If I need to use the word "quota" in both the plural and the singular, what is the correct form?
Is it "several quota" and "one quotum" or "several quotas" and "one quota"?
If I need to use the word "quota" in both the plural and the singular, what is the correct form?
Is it "several quota" and "one quotum" or "several quotas" and "one quota"?
Merriam-Webster's Eleventh Collegiate Dictionary (2003) confirms the derivation that appears in medica's second comment above:
quota n [ML, fr. L quota pars, how great a part] (1618)
The Eleventh Collegiate's entry for quota doesn't include a plural form of the word, but that indicates that the plural form is simply quotas, because Merriam-Webster's typically includes a word's plural form only when that form varies from the standard English form of -s (as in the entries for quality ["n, pl -ties"], quantum ["n, pl quanta"], and sheep ["n, pl sheep"]) or when multiple plural forms are in fairly common use (as in the entries for agendum ["n, pl -da or -dums"] and zero ["n, pl zeros also zeroes"]) or when the plural might be mistakenly rendered as -es instead of -s (as in the entry for solo ["n, pl solos"]).
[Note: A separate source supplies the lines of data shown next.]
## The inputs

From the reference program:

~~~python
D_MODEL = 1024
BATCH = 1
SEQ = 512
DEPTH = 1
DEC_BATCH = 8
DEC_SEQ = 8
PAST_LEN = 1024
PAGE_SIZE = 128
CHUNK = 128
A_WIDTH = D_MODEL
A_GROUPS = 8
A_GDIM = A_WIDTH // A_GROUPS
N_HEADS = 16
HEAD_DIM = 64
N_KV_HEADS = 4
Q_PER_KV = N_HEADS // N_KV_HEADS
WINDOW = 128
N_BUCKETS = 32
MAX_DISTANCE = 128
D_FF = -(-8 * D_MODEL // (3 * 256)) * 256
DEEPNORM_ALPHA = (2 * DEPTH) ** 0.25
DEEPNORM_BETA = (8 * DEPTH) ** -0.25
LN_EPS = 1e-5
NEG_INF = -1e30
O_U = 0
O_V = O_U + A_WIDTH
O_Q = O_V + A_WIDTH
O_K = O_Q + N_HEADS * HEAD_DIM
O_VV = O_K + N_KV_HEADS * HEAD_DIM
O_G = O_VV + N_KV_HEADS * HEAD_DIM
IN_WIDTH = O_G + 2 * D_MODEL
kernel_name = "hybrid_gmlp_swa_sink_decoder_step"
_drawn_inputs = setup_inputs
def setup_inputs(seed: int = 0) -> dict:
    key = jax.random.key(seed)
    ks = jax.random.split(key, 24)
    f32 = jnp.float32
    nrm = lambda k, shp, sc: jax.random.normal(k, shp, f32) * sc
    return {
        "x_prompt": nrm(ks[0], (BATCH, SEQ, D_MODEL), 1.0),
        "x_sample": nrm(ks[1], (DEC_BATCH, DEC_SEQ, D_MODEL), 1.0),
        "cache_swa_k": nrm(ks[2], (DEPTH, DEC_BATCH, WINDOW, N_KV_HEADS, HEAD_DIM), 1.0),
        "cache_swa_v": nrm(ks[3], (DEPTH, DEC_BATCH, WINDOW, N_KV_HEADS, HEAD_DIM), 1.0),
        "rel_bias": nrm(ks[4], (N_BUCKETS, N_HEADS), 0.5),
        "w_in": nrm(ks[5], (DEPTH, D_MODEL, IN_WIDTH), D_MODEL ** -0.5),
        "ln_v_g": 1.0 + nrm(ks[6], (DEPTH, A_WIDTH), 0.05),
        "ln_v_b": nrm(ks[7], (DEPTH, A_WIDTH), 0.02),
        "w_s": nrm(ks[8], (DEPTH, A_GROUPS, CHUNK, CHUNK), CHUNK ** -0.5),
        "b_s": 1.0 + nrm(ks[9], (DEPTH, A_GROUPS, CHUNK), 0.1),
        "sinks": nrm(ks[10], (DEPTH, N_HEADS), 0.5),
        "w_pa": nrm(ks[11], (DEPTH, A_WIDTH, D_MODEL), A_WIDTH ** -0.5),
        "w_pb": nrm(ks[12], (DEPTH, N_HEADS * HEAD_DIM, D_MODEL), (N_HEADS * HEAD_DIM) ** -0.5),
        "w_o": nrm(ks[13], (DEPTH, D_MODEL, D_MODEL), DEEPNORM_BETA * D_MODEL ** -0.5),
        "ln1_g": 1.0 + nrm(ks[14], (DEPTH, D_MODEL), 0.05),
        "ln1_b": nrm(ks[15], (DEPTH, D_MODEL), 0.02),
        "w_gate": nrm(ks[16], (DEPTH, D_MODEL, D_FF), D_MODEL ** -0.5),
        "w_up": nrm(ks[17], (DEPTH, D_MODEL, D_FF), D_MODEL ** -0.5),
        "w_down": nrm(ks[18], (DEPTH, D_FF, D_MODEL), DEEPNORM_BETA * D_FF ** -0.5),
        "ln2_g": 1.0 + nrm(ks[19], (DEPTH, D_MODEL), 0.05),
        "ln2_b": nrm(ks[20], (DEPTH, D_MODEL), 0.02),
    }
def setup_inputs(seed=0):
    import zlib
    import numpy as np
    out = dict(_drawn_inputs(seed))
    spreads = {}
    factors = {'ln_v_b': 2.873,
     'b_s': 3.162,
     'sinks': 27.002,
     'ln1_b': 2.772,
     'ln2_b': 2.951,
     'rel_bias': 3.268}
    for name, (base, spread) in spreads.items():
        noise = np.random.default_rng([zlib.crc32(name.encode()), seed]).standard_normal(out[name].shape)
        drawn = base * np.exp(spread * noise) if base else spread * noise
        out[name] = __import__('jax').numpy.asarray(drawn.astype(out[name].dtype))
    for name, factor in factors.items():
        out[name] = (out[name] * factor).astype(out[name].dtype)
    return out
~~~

Bryan Garner, Garner's Modern American Usage (2003) offers this useful general advice on how to deal with plurals of "borrowed words":
Words imported into the English language from other languages—especially Greek, Latin, French, and Italian—present some of the most troublesome aspects of English plurals. Many imported words become thoroughly naturalized; if so, they take an English plural. But if a word of Latin or Greek origin is relatively rare in English—or if the foreign plural became established in English long ago—then it typically takes its foreign plural.
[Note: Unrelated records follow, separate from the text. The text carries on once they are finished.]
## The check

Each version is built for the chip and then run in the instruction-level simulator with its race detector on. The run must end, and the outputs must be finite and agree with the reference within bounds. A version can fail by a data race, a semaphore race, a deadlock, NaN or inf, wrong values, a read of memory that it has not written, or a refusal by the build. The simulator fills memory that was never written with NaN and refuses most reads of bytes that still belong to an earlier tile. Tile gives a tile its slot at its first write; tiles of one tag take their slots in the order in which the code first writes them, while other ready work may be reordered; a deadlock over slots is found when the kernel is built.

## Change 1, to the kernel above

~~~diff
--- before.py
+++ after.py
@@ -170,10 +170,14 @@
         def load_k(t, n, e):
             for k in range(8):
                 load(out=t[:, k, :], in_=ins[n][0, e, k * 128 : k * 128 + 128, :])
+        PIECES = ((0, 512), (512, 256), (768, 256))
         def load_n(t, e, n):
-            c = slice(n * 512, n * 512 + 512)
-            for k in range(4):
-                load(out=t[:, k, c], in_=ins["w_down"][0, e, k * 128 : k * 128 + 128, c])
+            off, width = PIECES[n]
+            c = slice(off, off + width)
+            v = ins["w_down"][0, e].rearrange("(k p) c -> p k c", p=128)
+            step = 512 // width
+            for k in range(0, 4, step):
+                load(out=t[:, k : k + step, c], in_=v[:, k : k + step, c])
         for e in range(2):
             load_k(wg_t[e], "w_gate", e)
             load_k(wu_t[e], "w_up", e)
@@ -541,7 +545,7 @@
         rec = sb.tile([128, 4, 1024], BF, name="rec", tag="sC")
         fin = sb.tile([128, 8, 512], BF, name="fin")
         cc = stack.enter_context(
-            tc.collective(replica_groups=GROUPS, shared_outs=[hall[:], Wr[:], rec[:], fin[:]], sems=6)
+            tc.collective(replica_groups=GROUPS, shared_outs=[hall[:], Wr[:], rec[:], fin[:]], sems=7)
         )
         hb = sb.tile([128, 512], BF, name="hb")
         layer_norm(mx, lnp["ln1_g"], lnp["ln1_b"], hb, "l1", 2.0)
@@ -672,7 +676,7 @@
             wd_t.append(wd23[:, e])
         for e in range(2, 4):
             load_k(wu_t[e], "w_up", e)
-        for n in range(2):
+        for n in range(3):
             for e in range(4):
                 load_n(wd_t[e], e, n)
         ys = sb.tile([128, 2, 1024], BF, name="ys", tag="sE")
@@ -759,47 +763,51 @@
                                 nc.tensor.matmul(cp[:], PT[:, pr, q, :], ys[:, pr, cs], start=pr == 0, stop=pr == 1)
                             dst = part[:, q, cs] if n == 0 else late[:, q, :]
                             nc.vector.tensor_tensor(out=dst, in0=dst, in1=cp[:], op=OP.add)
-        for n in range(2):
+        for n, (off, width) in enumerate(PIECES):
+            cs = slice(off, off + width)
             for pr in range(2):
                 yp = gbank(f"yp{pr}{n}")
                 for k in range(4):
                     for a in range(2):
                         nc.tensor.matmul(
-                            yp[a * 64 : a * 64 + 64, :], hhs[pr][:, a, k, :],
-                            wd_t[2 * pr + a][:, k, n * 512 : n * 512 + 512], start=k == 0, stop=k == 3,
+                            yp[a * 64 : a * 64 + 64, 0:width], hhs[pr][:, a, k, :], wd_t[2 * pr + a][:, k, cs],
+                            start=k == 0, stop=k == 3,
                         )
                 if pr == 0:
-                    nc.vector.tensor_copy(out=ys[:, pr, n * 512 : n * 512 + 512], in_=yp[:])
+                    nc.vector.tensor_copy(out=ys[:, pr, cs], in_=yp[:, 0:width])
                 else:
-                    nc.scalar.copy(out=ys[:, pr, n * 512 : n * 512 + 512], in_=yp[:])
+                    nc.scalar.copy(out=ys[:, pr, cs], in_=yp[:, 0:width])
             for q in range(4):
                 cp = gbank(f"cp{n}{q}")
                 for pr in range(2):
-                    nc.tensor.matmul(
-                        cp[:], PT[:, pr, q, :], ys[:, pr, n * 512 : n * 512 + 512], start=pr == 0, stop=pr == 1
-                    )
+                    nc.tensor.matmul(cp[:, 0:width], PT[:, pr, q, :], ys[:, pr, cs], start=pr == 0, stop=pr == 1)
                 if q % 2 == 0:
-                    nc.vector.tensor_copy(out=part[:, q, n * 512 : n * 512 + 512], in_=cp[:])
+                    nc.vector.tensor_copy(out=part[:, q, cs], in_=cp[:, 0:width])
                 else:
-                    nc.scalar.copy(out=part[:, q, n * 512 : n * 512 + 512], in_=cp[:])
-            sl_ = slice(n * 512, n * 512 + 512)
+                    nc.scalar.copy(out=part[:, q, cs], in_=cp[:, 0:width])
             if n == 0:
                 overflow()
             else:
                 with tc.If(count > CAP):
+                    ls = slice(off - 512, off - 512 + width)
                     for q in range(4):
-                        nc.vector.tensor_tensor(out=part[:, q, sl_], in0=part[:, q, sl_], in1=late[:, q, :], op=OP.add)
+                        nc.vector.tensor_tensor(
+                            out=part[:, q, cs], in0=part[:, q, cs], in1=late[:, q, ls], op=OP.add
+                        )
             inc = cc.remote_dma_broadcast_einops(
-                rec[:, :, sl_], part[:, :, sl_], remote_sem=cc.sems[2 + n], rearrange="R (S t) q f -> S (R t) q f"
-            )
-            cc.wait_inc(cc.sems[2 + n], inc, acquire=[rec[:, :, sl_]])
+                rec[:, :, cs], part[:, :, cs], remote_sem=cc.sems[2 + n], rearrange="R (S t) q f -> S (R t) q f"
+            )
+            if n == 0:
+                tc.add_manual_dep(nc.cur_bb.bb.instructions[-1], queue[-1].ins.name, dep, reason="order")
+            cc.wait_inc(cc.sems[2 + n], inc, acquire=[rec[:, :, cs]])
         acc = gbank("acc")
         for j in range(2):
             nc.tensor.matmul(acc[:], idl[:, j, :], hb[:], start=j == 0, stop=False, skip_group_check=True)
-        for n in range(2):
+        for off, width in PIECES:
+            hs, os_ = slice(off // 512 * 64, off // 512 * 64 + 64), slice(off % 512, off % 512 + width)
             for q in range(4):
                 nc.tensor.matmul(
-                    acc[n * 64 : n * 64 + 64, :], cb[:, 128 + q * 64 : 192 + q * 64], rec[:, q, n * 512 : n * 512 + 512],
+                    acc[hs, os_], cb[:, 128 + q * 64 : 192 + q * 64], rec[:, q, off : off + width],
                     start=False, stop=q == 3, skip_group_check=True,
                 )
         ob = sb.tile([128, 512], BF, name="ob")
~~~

One reliable guide is this: if in doubt, use the native-English plural ending in -s. That way you'll avoid the mistakes involved in hypercorrection, which is rampant with false foreign plurals (as when people say or write ignorami instead of ignoramuses, thereby betraying something quite ironic). ... Many writers who try to be sophisticated in their use of language make mistakes such as ignorami and octopi—unaware that neither is a Latin noun that, when inflected as a plural, becomes -i. The proper plural of the Greek word octopus is octopodes; the proper English plural is octopuses.
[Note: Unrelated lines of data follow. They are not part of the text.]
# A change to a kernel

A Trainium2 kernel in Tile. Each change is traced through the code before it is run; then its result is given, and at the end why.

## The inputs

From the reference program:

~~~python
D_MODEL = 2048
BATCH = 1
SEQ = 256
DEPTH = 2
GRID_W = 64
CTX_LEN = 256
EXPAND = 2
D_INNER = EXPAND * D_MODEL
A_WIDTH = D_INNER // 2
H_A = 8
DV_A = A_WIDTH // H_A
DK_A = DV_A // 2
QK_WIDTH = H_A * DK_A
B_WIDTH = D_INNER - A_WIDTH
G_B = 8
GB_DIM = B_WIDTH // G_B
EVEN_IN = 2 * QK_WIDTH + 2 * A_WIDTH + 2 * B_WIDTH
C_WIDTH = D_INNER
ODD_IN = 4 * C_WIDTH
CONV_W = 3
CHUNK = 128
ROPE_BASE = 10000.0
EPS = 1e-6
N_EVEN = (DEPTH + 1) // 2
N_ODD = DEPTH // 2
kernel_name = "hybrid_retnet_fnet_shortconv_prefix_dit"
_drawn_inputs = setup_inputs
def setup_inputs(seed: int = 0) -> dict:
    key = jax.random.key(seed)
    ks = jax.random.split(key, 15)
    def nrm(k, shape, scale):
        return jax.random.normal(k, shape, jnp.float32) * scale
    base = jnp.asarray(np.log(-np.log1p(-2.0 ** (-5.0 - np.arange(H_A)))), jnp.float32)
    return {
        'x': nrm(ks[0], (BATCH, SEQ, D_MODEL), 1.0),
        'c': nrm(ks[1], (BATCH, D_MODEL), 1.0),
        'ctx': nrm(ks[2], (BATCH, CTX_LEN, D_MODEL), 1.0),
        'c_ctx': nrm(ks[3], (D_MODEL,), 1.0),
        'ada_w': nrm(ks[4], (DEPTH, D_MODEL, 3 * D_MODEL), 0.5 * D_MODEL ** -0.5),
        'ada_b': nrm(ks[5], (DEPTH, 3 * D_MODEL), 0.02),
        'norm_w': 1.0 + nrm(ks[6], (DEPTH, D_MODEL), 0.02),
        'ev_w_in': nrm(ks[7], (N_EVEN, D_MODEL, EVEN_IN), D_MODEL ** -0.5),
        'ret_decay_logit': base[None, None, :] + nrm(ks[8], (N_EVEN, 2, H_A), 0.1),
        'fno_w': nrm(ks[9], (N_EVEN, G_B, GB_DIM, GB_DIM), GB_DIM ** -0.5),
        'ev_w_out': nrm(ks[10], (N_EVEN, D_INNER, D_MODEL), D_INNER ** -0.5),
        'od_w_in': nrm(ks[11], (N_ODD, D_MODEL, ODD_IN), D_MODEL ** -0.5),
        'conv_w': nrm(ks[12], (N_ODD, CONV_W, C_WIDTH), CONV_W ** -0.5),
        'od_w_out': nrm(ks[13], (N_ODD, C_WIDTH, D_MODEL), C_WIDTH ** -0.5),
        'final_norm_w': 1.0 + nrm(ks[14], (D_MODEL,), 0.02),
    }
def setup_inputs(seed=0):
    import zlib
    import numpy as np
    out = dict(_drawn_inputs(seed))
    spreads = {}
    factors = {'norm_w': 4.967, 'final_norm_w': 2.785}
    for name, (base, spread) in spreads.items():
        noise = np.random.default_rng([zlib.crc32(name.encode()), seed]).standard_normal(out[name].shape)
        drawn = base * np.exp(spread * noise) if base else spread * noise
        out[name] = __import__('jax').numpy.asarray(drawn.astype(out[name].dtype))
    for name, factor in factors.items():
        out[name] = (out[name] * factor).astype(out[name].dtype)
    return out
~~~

Garner acknowledges the existence of various exceptions (such as crises, criteria, and phenomena) and "extremely close calls" (such as cactuses/cacti and millenniums/millennia). But in the long run, he argues, a grandiose notion of fidelity to the Latin or Greek sources of English borrowed words may serve writers ill:
It's pedantic and prissy to say that politicians attend fora, enter auditoria, ascend rostra, and speak in favor of referenda.